Regret came in a sudden wave. “Look, Granddad, about the other night—”

“Water under the bridge.”

“I was insensitive.”

“You miss Ruth.”

“I was snarky.”

“You snark because you care.”

“I like Louise, she seems kind.”

“She's been a good friend. I need friends. I'm not trying to replace your grandmother. Now tell me, how was your meeting with Rose's great-niece?”

“A dead end, sort of.”

“The baby wasn't the nanny's?”

“It would appear not.” Sadie gave him a potted summary of her conversation with Margot Sinclair, the disappointment that her theory appeared defunct, finishing with the unexpected news about Anthony Edevane's shell shock. “I don't know that it's relevant, but I've been doing a bit of reading and it's hard to imagine a man going through all that without it impacting his life afterwards.” As she spoke she'd wandered over to the window and stood now looking down into the street where a woman was remonstrating with a child who refused to get into his buggy. “Did any of our family go to the First World War, Granddad?”

“My mother's cousin fought on the Somme, but he lived up north so I never knew him, and my favourite uncle fought in the second war.”

“Was he different when he came back?”

“He didn't come back, he was killed in France. Terrible loss; my mother never got over it. Our next-door neighbour, though, Mr Rogers, came back from the First World War in a dreadful condition.”

“Dreadful how?”

“He'd been buried under the earth for eighteen hours after an explosion. Eighteen hours! Can you imagine?
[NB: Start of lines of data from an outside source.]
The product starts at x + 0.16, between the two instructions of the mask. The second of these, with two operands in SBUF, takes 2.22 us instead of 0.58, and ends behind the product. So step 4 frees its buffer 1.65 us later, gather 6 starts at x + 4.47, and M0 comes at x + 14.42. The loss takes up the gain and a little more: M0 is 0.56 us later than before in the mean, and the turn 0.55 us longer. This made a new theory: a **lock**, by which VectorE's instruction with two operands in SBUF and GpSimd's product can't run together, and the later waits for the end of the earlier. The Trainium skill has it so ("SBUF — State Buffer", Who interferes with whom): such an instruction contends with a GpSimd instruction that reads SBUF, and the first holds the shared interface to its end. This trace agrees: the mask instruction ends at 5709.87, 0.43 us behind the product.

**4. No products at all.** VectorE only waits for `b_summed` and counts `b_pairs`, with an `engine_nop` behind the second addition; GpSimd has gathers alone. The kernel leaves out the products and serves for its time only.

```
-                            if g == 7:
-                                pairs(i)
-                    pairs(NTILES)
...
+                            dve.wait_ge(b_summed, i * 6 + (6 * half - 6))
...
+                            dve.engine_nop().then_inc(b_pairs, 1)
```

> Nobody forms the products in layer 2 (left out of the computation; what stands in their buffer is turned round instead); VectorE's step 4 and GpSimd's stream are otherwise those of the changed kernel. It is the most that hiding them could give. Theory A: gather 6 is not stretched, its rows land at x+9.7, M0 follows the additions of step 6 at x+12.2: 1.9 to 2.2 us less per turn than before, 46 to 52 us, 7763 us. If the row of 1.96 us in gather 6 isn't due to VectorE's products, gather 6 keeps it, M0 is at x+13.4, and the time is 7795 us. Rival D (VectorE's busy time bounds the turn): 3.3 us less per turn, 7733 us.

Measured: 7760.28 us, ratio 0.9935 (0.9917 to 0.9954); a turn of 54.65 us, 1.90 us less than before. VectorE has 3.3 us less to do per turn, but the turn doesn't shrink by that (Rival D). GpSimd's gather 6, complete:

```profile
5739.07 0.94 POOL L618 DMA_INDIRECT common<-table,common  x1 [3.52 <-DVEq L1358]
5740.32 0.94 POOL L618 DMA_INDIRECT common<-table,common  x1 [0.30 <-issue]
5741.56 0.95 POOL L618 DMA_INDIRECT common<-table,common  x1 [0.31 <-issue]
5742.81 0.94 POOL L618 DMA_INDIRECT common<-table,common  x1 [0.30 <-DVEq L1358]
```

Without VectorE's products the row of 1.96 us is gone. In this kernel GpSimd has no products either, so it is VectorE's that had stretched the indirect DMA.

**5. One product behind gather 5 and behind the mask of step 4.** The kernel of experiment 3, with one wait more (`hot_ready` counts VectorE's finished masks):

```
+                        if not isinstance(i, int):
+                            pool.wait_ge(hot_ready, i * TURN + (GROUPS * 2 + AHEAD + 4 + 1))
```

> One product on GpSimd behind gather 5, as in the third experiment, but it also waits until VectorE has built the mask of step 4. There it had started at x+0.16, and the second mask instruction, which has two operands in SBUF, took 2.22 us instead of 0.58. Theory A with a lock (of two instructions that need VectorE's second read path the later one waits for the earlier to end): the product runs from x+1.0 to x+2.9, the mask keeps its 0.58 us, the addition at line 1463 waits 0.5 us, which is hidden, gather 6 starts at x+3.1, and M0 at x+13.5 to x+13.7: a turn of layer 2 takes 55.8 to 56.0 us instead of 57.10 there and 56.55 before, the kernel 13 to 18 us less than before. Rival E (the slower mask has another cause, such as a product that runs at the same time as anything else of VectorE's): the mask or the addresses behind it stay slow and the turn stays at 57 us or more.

He was out in the middle of no-man's-land and his mates couldn't get to him for all the shelling. When they finally managed to dig him out he was in a catatonic state of shock. He was shipped back home and treated at one of those hospitals they set up in country houses, but he was never the same according to my parents.”

“What was he like?”

“His face was fixed in a permanent expression of horror. He used to have nightmares where he couldn't breathe, and he'd wake up gasping for air. Other nights we'd be woken by a godawful wailing that travelled right through the walls into our house. Poor man. The neighbourhood children were all frightened of him; they used to take dares to see who was brave enough to walk up to his door and knock before running away and hiding.”

“But not you.”

“No, well, my mother would have tanned my hide if she'd even suspected I was capable of that sort of childish cruelty. Besides, it was personal with Mr Rogers. Ma had taken him under her wing. She cooked an extra plate of supper every night, brought in his washing, made sure his house was kept clean. She was like that, the kindest of hearts, never as happy as when she was helping someone less fortunate.”

“I wish I'd known her.”

“I wish you had, too.”

“She sounds a lot like Ruth.” Sadie remembered how willingly Ruth had welcomed her into their home when she had nowhere else to go.
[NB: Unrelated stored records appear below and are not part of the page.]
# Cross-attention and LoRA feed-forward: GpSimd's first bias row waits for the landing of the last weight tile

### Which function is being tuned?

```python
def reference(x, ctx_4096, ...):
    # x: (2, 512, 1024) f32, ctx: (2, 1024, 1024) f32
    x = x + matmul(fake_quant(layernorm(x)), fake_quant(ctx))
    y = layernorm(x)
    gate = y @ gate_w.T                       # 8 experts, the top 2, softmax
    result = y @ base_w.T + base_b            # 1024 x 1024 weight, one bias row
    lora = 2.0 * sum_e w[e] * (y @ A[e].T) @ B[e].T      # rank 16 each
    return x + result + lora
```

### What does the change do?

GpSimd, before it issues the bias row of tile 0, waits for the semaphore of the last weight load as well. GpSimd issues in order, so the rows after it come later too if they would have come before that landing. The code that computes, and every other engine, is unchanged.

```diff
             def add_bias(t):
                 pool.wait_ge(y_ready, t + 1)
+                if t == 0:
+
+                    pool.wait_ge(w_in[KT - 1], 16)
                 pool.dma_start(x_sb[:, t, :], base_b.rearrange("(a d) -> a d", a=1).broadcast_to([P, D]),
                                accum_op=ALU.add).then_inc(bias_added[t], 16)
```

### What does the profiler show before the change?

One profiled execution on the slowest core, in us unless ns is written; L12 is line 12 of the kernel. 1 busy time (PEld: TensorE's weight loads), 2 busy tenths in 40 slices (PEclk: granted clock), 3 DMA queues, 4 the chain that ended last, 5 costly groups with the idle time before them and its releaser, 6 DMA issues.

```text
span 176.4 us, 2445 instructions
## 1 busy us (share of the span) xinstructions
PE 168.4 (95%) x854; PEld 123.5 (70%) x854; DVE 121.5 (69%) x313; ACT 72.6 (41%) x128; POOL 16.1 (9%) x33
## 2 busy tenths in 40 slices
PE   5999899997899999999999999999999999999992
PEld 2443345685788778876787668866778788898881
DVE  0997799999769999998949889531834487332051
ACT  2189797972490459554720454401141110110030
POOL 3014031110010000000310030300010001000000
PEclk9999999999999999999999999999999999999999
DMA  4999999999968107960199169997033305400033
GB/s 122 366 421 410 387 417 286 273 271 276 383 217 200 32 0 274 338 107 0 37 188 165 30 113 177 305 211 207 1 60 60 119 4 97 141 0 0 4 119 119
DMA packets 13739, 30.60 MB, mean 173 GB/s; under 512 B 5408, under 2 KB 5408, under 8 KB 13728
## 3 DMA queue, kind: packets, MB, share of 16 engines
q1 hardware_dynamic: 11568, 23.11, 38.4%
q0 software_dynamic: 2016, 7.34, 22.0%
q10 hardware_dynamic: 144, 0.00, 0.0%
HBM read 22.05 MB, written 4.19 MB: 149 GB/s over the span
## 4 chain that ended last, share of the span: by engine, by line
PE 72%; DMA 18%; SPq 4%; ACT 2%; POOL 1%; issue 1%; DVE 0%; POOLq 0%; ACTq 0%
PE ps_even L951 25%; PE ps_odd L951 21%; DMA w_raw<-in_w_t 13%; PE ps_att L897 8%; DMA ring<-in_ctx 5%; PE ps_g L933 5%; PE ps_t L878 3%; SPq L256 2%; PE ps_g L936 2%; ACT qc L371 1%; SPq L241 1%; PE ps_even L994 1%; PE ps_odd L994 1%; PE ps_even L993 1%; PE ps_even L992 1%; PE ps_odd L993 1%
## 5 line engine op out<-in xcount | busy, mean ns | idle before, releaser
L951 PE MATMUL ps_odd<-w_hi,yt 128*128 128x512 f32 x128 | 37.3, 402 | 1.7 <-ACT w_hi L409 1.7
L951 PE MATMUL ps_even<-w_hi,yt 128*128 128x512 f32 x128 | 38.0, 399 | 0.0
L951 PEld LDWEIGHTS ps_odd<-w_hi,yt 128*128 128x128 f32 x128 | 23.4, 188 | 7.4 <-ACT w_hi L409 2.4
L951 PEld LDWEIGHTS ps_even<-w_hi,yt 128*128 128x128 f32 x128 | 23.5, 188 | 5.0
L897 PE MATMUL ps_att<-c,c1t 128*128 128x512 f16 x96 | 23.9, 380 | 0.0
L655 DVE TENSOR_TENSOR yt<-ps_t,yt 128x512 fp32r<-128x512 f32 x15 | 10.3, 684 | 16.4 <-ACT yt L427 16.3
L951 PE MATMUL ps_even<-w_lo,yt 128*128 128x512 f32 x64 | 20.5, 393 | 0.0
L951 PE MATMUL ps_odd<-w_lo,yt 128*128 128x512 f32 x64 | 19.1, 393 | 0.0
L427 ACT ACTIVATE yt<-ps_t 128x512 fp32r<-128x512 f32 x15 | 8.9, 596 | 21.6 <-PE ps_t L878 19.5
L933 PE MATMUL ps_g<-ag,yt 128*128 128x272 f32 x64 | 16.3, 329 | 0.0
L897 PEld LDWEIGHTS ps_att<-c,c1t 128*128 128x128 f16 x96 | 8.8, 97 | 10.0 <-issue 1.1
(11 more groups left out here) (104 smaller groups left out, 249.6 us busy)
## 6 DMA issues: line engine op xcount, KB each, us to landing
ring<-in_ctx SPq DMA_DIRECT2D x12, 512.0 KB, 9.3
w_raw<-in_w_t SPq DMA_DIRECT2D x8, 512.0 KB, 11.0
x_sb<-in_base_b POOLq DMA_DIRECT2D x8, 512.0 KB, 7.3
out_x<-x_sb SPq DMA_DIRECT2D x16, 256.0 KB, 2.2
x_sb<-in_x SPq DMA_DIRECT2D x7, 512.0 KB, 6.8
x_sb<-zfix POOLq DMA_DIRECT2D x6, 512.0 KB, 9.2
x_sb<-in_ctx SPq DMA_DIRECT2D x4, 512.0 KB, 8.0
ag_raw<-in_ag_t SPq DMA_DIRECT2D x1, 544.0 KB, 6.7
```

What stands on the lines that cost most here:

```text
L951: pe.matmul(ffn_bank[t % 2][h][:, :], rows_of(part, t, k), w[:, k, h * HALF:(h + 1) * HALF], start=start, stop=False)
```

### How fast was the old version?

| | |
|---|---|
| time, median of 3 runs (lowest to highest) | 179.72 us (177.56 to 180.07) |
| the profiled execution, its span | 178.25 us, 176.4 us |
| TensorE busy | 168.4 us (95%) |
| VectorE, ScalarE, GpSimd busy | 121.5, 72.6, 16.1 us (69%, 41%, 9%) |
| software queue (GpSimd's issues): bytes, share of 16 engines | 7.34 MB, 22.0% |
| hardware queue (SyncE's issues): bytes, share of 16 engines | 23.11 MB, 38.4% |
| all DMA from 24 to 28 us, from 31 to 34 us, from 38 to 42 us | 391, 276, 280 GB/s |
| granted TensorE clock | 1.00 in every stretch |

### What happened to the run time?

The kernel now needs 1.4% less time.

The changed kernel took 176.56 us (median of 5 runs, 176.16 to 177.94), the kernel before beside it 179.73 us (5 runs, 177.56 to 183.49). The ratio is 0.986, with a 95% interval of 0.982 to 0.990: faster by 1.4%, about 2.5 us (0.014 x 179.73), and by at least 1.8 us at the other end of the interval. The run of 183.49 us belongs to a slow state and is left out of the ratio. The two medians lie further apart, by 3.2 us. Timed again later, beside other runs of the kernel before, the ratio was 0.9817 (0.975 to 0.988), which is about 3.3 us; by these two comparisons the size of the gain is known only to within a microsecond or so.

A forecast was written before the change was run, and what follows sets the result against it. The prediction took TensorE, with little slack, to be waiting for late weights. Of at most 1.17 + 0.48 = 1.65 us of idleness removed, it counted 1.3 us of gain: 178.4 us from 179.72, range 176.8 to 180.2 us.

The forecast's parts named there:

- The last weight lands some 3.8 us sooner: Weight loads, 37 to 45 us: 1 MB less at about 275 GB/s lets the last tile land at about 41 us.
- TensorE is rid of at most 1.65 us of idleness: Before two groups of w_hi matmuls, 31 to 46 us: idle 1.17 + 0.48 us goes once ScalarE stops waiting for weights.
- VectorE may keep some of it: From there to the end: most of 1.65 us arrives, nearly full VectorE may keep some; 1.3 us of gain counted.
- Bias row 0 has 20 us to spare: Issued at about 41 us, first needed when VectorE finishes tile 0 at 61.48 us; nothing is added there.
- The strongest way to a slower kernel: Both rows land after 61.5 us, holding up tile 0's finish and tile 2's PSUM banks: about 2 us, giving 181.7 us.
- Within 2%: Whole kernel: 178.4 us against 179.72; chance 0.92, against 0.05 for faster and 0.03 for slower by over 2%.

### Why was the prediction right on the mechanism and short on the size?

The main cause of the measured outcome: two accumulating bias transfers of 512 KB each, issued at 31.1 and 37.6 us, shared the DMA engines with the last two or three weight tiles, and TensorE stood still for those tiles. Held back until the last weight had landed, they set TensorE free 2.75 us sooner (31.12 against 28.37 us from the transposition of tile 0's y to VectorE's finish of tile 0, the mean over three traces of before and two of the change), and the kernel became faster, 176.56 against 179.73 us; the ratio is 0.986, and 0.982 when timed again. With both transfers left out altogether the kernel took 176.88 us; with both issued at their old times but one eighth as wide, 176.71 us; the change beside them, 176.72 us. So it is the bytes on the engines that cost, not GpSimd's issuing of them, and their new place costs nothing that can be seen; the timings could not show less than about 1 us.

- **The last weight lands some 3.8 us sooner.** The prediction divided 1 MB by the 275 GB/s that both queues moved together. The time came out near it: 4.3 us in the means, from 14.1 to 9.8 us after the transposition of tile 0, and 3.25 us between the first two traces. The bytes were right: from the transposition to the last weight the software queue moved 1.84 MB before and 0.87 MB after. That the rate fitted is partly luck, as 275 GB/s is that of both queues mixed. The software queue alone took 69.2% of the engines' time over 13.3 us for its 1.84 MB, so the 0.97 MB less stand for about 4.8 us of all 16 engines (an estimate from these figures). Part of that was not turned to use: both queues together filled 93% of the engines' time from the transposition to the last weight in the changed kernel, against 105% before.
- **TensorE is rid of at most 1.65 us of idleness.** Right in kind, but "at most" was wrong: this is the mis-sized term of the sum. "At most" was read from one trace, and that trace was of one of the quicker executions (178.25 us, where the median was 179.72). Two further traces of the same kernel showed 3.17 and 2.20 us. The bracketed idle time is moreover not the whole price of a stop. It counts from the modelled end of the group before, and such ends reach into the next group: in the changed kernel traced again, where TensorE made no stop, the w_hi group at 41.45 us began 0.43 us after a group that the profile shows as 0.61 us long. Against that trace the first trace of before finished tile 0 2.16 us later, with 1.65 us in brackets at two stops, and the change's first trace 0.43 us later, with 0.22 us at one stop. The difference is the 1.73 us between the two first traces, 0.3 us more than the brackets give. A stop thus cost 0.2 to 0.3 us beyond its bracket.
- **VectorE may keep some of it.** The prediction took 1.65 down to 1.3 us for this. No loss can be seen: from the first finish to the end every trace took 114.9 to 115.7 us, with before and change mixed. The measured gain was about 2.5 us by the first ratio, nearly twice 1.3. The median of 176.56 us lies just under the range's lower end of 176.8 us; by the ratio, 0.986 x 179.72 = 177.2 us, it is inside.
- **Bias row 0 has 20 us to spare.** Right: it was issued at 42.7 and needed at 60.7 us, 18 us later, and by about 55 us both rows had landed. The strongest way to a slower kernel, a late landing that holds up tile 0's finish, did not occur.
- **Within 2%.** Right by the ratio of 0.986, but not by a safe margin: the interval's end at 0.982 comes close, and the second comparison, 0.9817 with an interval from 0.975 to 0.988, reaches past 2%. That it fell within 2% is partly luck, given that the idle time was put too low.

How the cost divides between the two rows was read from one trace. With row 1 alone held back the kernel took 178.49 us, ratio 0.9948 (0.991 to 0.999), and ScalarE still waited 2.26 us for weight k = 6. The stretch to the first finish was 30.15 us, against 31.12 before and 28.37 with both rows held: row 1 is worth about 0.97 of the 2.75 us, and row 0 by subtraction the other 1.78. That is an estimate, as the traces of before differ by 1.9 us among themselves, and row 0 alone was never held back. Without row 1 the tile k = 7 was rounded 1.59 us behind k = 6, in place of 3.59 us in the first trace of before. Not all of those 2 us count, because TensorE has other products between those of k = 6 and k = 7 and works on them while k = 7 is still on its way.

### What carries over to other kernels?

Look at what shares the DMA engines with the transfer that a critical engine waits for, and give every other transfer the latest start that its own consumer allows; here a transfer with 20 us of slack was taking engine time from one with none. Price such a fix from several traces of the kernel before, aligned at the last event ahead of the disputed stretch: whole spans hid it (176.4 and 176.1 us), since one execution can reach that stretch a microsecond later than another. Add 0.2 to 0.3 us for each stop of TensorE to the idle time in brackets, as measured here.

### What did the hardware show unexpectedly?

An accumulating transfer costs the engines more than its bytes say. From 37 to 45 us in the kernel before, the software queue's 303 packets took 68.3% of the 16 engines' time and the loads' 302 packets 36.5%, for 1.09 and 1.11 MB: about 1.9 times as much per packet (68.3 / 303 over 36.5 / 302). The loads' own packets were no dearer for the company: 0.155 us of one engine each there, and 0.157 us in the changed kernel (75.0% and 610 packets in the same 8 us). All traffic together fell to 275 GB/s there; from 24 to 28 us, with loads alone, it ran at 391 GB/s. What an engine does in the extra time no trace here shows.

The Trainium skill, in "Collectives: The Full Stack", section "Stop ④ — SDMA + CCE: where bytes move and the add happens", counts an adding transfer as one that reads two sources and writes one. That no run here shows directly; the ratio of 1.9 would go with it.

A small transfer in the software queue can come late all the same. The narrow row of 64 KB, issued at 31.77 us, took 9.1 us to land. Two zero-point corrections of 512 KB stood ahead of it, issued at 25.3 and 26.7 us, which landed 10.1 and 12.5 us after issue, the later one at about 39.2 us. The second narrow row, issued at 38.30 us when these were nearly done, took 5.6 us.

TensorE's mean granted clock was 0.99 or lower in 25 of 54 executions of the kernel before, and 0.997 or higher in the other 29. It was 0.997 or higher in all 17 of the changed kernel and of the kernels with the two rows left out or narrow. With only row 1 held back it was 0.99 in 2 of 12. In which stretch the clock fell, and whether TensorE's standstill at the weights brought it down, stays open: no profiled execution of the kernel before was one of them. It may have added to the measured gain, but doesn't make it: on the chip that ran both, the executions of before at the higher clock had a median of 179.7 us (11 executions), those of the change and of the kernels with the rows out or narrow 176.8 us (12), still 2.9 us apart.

“Funny you should say that. After Ma died and we took over the shop, Ruth took over with Mr Rogers, too. She was adamant that we couldn't just leave him in the lurch.”
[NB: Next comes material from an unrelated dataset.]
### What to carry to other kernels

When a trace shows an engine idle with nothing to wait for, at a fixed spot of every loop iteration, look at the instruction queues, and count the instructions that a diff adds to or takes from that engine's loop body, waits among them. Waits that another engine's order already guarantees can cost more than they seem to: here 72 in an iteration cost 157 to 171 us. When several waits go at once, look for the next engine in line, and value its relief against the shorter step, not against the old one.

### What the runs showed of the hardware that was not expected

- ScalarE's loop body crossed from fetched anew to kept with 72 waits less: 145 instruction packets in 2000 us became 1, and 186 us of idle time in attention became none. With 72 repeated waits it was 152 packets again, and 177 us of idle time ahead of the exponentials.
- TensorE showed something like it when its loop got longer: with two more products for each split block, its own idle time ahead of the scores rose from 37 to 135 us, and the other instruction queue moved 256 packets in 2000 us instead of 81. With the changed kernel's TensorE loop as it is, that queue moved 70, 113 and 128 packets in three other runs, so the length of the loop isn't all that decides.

“I can just hear her saying that.”

Bertie laughed and then sighed, and Sadie knew he'd be climbing the stairs to the attic when they finished their phone call, digging through his boxes for some small reminder of Ruth. He didn't mention her again, though, changing the subject to more immediate, tangible and solvable concerns. “You all right for dinner?”

Sadie felt a crumpling of emotion. That was love right there, wasn't it? Someone in your life who cared that your next meal was coming to you. She opened the fridge and wrinkled her nose. “Just dandy,” she said, pushing the door shut. “I'm heading out to meet a friend.”